In 1962, both Feller and Robinson were elected to the Baseball Hall of Fame, each in his 1st year of eligibility. Correcting his earlier misjudgment, Feller spent the rest of his life saying he was proud to go into the Hall with Robinson.

In 1957, Feller's Number 19 became the 1st uniform number retired by any Cleveland sports team. In 1994, a statue of him was dedicated outside the left field entrance to the Indians' new ballpark, Jacobs Field. In 1995, the Bob Feller Museum opened in Van Meter, designed by his son, architect Stephen Feller.
In 1999, The Sporting News named him Number 36 on its list of the 100 Greatest Baseball Players. This ranked him 3rd among players who spent their best years with the Cleveland Indians, behind Tris Speaker and Nap Lajoie. It ranked him 12th among all pitchers; among those in the post-1920 Lively Ball Era, it ranked him 8th, behind Paige, Warren Spahn, Lefty Grove, Sandy Koufax, Steve Carlton, Bob Gibson and Tom Seaver -- so only Paige, Gibson and Seaver outranked him among modern-era righthanders. It ranked him 5th among all players of his generation, behind Williams, Stan Musial, DiMaggio and Spahn -- meaning only Spahn outranked him among pitchers in his generation, and no righthanded pitcher of his generation did.

All this despite missing 4 years in service to his country. He always insisted that he wouldn't trade his 4 years in the Navy for 4 successful years in baseball.

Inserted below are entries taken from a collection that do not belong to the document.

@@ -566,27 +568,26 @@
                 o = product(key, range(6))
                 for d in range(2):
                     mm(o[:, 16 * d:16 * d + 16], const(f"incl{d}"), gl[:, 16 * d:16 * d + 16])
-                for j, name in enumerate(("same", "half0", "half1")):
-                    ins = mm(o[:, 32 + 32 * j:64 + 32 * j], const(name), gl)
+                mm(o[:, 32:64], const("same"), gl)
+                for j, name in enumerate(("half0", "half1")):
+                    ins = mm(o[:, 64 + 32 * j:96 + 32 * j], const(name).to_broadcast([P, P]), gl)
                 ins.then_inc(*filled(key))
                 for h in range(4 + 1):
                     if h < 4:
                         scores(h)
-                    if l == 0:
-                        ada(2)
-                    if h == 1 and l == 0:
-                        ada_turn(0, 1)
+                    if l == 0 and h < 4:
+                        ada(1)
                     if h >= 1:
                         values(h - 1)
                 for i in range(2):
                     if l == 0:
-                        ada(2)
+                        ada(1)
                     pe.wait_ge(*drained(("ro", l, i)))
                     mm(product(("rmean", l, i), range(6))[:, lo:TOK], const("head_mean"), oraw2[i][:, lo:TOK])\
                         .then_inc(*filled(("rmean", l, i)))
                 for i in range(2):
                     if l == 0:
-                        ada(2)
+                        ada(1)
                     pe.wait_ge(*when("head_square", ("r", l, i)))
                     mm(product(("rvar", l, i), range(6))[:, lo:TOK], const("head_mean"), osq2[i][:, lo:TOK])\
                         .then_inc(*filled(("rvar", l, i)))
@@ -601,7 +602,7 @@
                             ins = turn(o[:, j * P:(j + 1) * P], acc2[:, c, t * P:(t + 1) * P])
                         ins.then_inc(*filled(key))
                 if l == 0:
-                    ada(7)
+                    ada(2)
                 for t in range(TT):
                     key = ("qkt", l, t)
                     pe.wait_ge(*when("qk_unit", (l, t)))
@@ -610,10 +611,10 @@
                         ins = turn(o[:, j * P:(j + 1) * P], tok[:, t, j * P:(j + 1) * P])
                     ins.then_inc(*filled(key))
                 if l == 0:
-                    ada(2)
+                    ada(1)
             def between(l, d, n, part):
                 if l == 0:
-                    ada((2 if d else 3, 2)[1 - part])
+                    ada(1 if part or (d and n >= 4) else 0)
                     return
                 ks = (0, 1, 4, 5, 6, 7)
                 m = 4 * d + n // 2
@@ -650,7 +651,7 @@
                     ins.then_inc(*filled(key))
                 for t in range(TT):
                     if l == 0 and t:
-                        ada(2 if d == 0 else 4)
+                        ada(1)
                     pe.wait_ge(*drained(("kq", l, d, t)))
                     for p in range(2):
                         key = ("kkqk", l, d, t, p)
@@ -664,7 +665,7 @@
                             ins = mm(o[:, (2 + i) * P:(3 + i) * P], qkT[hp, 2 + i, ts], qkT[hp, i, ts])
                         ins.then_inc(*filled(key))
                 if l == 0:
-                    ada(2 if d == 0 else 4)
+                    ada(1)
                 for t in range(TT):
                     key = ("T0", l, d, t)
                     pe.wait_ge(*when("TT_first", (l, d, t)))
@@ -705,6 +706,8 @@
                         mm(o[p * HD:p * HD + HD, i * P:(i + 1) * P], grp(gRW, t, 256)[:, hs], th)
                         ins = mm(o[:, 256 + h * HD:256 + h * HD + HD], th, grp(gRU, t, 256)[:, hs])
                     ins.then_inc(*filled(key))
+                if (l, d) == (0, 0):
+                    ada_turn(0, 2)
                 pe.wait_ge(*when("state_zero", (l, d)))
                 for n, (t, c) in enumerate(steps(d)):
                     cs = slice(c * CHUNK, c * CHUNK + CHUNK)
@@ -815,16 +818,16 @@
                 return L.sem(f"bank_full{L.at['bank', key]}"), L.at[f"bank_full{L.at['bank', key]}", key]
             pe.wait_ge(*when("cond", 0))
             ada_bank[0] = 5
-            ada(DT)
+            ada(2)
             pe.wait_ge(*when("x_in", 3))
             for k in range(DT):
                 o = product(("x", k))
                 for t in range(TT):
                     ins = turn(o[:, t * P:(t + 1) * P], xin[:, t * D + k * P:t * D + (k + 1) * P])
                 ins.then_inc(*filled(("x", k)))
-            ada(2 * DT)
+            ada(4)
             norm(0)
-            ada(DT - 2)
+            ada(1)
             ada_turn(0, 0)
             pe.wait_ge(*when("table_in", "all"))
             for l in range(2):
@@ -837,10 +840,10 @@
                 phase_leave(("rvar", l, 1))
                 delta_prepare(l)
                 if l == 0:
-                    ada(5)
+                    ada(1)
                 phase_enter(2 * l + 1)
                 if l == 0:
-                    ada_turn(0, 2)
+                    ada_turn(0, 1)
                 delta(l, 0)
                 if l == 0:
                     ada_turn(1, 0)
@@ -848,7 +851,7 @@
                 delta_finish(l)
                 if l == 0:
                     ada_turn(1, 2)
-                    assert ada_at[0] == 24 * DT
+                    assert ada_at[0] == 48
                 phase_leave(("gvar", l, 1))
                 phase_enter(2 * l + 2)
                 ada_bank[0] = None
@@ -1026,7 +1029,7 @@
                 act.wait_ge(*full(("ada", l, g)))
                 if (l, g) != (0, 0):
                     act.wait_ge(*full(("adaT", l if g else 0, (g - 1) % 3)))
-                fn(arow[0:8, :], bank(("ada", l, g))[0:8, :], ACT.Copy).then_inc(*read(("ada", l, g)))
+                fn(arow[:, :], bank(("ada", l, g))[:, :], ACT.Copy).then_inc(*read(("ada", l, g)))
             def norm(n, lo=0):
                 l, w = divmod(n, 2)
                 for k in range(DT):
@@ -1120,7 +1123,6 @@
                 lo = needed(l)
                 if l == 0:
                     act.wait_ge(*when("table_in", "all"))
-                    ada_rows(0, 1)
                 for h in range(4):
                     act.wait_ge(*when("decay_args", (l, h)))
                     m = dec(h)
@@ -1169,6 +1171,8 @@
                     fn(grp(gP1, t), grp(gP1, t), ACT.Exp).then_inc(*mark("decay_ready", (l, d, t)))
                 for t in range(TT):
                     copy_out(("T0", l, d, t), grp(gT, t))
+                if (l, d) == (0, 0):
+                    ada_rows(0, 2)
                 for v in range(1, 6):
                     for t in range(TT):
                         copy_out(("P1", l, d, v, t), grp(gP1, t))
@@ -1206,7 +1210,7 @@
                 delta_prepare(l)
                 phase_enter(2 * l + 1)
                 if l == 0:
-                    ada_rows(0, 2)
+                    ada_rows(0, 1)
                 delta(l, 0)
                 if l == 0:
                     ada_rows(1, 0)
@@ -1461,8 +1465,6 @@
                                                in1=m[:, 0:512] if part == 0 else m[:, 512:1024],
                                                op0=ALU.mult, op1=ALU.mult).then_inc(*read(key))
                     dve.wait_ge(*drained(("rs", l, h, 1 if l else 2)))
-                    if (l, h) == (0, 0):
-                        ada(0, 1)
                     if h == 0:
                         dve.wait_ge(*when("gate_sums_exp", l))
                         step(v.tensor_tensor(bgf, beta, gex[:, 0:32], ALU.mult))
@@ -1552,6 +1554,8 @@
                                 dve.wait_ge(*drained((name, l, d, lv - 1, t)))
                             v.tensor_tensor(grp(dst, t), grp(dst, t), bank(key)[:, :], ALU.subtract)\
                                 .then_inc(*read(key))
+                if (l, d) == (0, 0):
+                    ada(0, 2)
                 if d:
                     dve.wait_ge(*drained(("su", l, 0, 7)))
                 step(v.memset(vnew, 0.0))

What if he had been exempt from the draft? Well, keep in mind, he enlisted before he could be drafted. But he was averaging 25 wins and 250 strikeouts a season in the 3 years before he went in, and won 26 and fanned 348 in his 1st full season back. Chances are, instead of 266 wins -- still the most in Indians' history -- he would have had somewhere around 363, which is Spahn's total, the most among 20th Century pitchers, and more than Roger Clemens and Greg Maddux, the only pitchers since Spahn to top 350 -- or even 330. And he almost certainly would have broken what was then the all-time strikeout record, 3,508, by Walter Johnson.

In 2008, Bob Feller appeared at the All-Star Game at the old Yankee Stadium, as one of 49 players already in the Hall of Fame on hand, the largest group of HOFers ever gathered together outside of the Hall's location of Cooperstown, New York. It may have been his last appearance in a big-league ballpark. A full house of 57,000, most of whom knew him only from his name, some stats, old film clips and the occasional television interview -- gave him a standing ovation. Not just because he was Bob Feller, HOF, but also because he was Bob Feller, CPO, USN.
Bob Feller died yesterday. He was 92 years old. At ease, sir.

UPDATE: He was buried at Gates Mills North Cemetery, in the Cleveland suburb of Gates Mills, Ohio.